Problem to work on:
The data below is to be returned in full and exactly.

Information shown:
- - - - -
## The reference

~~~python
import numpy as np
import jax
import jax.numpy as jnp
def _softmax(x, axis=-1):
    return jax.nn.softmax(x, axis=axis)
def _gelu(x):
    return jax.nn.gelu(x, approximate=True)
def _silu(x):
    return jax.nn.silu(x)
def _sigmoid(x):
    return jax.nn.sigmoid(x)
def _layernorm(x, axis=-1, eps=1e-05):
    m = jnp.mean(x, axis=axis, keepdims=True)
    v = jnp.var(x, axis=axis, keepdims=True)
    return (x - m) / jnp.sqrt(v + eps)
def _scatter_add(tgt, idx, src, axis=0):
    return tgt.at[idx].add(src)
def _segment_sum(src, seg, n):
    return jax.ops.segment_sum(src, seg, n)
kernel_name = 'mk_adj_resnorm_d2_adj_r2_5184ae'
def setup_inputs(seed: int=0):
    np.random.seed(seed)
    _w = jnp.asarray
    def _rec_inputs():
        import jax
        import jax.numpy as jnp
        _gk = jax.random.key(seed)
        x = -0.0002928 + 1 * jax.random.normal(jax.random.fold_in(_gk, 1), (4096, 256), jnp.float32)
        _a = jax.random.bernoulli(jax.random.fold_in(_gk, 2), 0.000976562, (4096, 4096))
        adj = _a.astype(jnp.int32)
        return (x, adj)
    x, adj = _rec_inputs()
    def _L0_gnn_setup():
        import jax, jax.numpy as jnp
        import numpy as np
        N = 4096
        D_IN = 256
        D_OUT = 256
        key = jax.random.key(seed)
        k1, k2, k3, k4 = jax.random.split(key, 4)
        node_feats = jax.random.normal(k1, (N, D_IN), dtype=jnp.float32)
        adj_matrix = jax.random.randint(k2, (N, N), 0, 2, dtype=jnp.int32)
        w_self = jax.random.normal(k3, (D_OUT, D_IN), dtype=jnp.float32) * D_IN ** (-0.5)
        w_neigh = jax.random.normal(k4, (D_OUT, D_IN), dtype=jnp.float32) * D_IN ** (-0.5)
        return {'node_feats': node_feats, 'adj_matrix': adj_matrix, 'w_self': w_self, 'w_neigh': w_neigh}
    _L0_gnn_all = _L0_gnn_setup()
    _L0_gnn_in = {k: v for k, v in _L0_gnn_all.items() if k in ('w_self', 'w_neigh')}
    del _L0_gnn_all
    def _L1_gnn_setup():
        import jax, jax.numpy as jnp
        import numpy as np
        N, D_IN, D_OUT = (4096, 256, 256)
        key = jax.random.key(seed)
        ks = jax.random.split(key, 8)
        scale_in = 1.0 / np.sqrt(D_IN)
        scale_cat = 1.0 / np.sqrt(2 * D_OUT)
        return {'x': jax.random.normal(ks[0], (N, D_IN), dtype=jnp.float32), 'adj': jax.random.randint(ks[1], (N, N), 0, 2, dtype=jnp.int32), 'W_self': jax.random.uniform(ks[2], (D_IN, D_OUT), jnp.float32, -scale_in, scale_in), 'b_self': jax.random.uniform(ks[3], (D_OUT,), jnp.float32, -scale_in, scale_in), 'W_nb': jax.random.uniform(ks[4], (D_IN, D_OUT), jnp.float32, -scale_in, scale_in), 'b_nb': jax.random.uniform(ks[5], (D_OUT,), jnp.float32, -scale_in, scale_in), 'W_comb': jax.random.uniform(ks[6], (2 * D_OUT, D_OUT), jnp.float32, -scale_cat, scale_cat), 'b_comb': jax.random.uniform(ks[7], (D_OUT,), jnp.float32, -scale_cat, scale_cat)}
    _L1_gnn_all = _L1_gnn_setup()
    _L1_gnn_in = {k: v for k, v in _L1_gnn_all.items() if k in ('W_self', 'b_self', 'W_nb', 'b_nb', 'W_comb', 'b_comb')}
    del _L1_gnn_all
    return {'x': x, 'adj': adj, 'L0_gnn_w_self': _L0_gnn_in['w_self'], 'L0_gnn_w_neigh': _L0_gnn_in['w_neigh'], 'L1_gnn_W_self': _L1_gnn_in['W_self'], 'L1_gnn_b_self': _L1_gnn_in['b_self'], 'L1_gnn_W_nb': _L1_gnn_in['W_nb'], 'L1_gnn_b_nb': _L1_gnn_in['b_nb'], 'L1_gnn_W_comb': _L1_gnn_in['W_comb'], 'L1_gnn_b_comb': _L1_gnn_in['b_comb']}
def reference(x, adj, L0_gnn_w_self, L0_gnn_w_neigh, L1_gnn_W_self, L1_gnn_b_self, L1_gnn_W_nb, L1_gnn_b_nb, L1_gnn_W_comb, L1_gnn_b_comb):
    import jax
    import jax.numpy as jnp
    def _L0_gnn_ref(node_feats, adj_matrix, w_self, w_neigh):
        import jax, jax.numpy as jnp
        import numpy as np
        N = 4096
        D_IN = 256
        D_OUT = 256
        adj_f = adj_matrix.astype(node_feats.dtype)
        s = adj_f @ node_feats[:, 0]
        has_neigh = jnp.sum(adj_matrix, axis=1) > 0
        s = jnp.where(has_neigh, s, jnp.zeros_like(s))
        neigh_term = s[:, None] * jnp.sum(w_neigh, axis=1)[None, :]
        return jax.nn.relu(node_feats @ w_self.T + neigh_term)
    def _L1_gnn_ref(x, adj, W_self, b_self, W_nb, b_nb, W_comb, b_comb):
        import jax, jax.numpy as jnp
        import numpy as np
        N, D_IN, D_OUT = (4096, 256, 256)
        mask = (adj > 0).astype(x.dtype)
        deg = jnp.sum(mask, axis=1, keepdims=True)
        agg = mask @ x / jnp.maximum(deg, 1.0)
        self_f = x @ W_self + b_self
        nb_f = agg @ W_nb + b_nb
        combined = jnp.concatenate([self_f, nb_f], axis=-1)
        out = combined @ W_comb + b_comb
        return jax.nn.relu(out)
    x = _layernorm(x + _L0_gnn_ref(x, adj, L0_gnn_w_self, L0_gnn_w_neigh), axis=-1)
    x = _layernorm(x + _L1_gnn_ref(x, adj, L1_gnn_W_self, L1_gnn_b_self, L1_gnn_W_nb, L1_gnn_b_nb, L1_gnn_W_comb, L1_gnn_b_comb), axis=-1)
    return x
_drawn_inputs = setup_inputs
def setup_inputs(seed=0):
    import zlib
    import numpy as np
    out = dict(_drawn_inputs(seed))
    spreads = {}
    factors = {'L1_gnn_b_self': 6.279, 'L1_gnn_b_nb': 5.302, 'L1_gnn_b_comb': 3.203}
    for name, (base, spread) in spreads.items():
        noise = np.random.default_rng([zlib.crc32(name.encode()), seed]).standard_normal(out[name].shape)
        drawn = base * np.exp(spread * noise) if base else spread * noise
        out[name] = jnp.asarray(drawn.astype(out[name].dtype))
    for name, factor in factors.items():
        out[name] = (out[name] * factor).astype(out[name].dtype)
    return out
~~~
- - - - -
Exercise output:
## The reference

~~~python
import numpy as np
import jax
import jax.numpy as jnp
def _softmax(x, axis=-1):
    return jax.nn.softmax(x, axis=axis)
def _gelu(x):
    return jax.nn.gelu(x, approximate=True)
def _silu(x):
    return jax.nn.silu(x)
def _sigmoid(x):
    return jax.nn.sigmoid(x)
def _layernorm(x, axis=-1, eps=1e-05):
    m = jnp.mean(x, axis=axis, keepdims=True)
    v = jnp.var(x, axis=axis, keepdims=True)
    return (x - m) / jnp.sqrt(v + eps)
def _scatter_add(tgt, idx, src, axis=0):
    return tgt.at[idx].add(src)
def _segment_sum(src, seg, n):
    return jax.ops.segment_sum(src, seg, n)
kernel_name = 'mk_adj_resnorm_d2_adj_r2_5184ae'
def setup_inputs(seed: int=0):
    np.random.seed(seed)
    _w = jnp.asarray
    def _rec_inputs():
        import jax
        import jax.numpy as jnp
        _gk = jax.random.key(seed)
        x = -0.0002928 + 1 * jax.random.normal(jax.random.fold_in(_gk, 1), (4096, 256), jnp.float32)
        _a = jax.random.bernoulli(jax.random.fold_in(_gk, 2), 0.000976562, (4096, 4096))
        adj = _a.astype(jnp.int32)
        return (x, adj)
    x, adj = _rec_inputs()
    def _L0_gnn_setup():
        import jax, jax.numpy as jnp
        import numpy as np
        N = 4096
        D_IN = 256
        D_OUT = 256
        key = jax.random.key(seed)
        k1, k2, k3, k4 = jax.random.split(key, 4)
        node_feats = jax.random.normal(k1, (N, D_IN), dtype=jnp.float32)
        adj_matrix = jax.random.randint(k2, (N, N), 0, 2, dtype=jnp.int32)
        w_self = jax.random.normal(k3, (D_OUT, D_IN), dtype=jnp.float32) * D_IN ** (-0.5)
        w_neigh = jax.random.normal(k4, (D_OUT, D_IN), dtype=jnp.float32) * D_IN ** (-0.5)
        return {'node_feats': node_feats, 'adj_matrix': adj_matrix, 'w_self': w_self, 'w_neigh': w_neigh}
    _L0_gnn_all = _L0_gnn_setup()
    _L0_gnn_in = {k: v for k, v in _L0_gnn_all.items() if k in ('w_self', 'w_neigh')}
    del _L0_gnn_all
    def _L1_gnn_setup():
        import jax, jax.numpy as jnp
        import numpy as np
        N, D_IN, D_OUT = (4096, 256, 256)
        key = jax.random.key(seed)
        ks = jax.random.split(key, 8)
        scale_in = 1.0 / np.sqrt(D_IN)
        scale_cat = 1.0 / np.sqrt(2 * D_OUT)
        return {'x': jax.random.normal(ks[0], (N, D_IN), dtype=jnp.float32), 'adj': jax.random.randint(ks[1], (N, N), 0, 2, dtype=jnp.int32), 'W_self': jax.random.uniform(ks[2], (D_IN, D_OUT), jnp.float32, -scale_in, scale_in), 'b_self': jax.random.uniform(ks[3], (D_OUT,), jnp.float32, -scale_in, scale_in), 'W_nb': jax.random.uniform(ks[4], (D_IN, D_OUT), jnp.float32, -scale_in, scale_in), 'b_nb': jax.random.uniform(ks[5], (D_OUT,), jnp.float32, -scale_in, scale_in), 'W_comb': jax.random.uniform(ks[6], (2 * D_OUT, D_OUT), jnp.float32, -scale_cat, scale_cat), 'b_comb': jax.random.uniform(ks[7], (D_OUT,), jnp.float32, -scale_cat, scale_cat)}
    _L1_gnn_all = _L1_gnn_setup()
    _L1_gnn_in = {k: v for k, v in _L1_gnn_all.items() if k in ('W_self', 'b_self', 'W_nb', 'b_nb', 'W_comb', 'b_comb')}
    del _L1_gnn_all
    return {'x': x, 'adj': adj, 'L0_gnn_w_self': _L0_gnn_in['w_self'], 'L0_gnn_w_neigh': _L0_gnn_in['w_neigh'], 'L1_gnn_W_self': _L1_gnn_in['W_self'], 'L1_gnn_b_self': _L1_gnn_in['b_self'], 'L1_gnn_W_nb': _L1_gnn_in['W_nb'], 'L1_gnn_b_nb': _L1_gnn_in['b_nb'], 'L1_gnn_W_comb': _L1_gnn_in['W_comb'], 'L1_gnn_b_comb': _L1_gnn_in['b_comb']}
def reference(x, adj, L0_gnn_w_self, L0_gnn_w_neigh, L1_gnn_W_self, L1_gnn_b_self, L1_gnn_W_nb, L1_gnn_b_nb, L1_gnn_W_comb, L1_gnn_b_comb):
    import jax
    import jax.numpy as jnp
    def _L0_gnn_ref(node_feats, adj_matrix, w_self, w_neigh):
        import jax, jax.numpy as jnp
        import numpy as np
        N = 4096
        D_IN = 256
        D_OUT = 256
        adj_f = adj_matrix.astype(node_feats.dtype)
        s = adj_f @ node_feats[:, 0]
        has_neigh = jnp.sum(adj_matrix, axis=1) > 0
        s = jnp.where(has_neigh, s, jnp.zeros_like(s))
        neigh_term = s[:, None] * jnp.sum(w_neigh, axis=1)[None, :]
        return jax.nn.relu(node_feats @ w_self.T + neigh_term)
    def _L1_gnn_ref(x, adj, W_self, b_self, W_nb, b_nb, W_comb, b_comb):
        import jax, jax.numpy as jnp
        import numpy as np
        N, D_IN, D_OUT = (4096, 256, 256)
        mask = (adj > 0).astype(x.dtype)
        deg = jnp.sum(mask, axis=1, keepdims=True)
        agg = mask @ x / jnp.maximum(deg, 1.0)
        self_f = x @ W_self + b_self
        nb_f = agg @ W_nb + b_nb
        combined = jnp.concatenate([self_f, nb_f], axis=-1)
        out = combined @ W_comb + b_comb
        return jax.nn.relu(out)
    x = _layernorm(x + _L0_gnn_ref(x, adj, L0_gnn_w_self, L0_gnn_w_neigh), axis=-1)
    x = _layernorm(x + _L1_gnn_ref(x, adj, L1_gnn_W_self, L1_gnn_b_self, L1_gnn_W_nb, L1_gnn_b_nb, L1_gnn_W_comb, L1_gnn_b_comb), axis=-1)
    return x
_drawn_inputs = setup_inputs
def setup_inputs(seed=0):
    import zlib
    import numpy as np
    out = dict(_drawn_inputs(seed))
    spreads = {}
    factors = {'L1_gnn_b_self': 6.279, 'L1_gnn_b_nb': 5.302, 'L1_gnn_b_comb': 3.203}
    for name, (base, spread) in spreads.items():
        noise = np.random.default_rng([zlib.crc32(name.encode()), seed]).standard_normal(out[name].shape)
        drawn = base * np.exp(spread * noise) if base else spread * noise
        out[name] = jnp.asarray(drawn.astype(out[name].dtype))
    for name, factor in factors.items():
        out[name] = (out[name] * factor).astype(out[name].dtype)
    return out
~~~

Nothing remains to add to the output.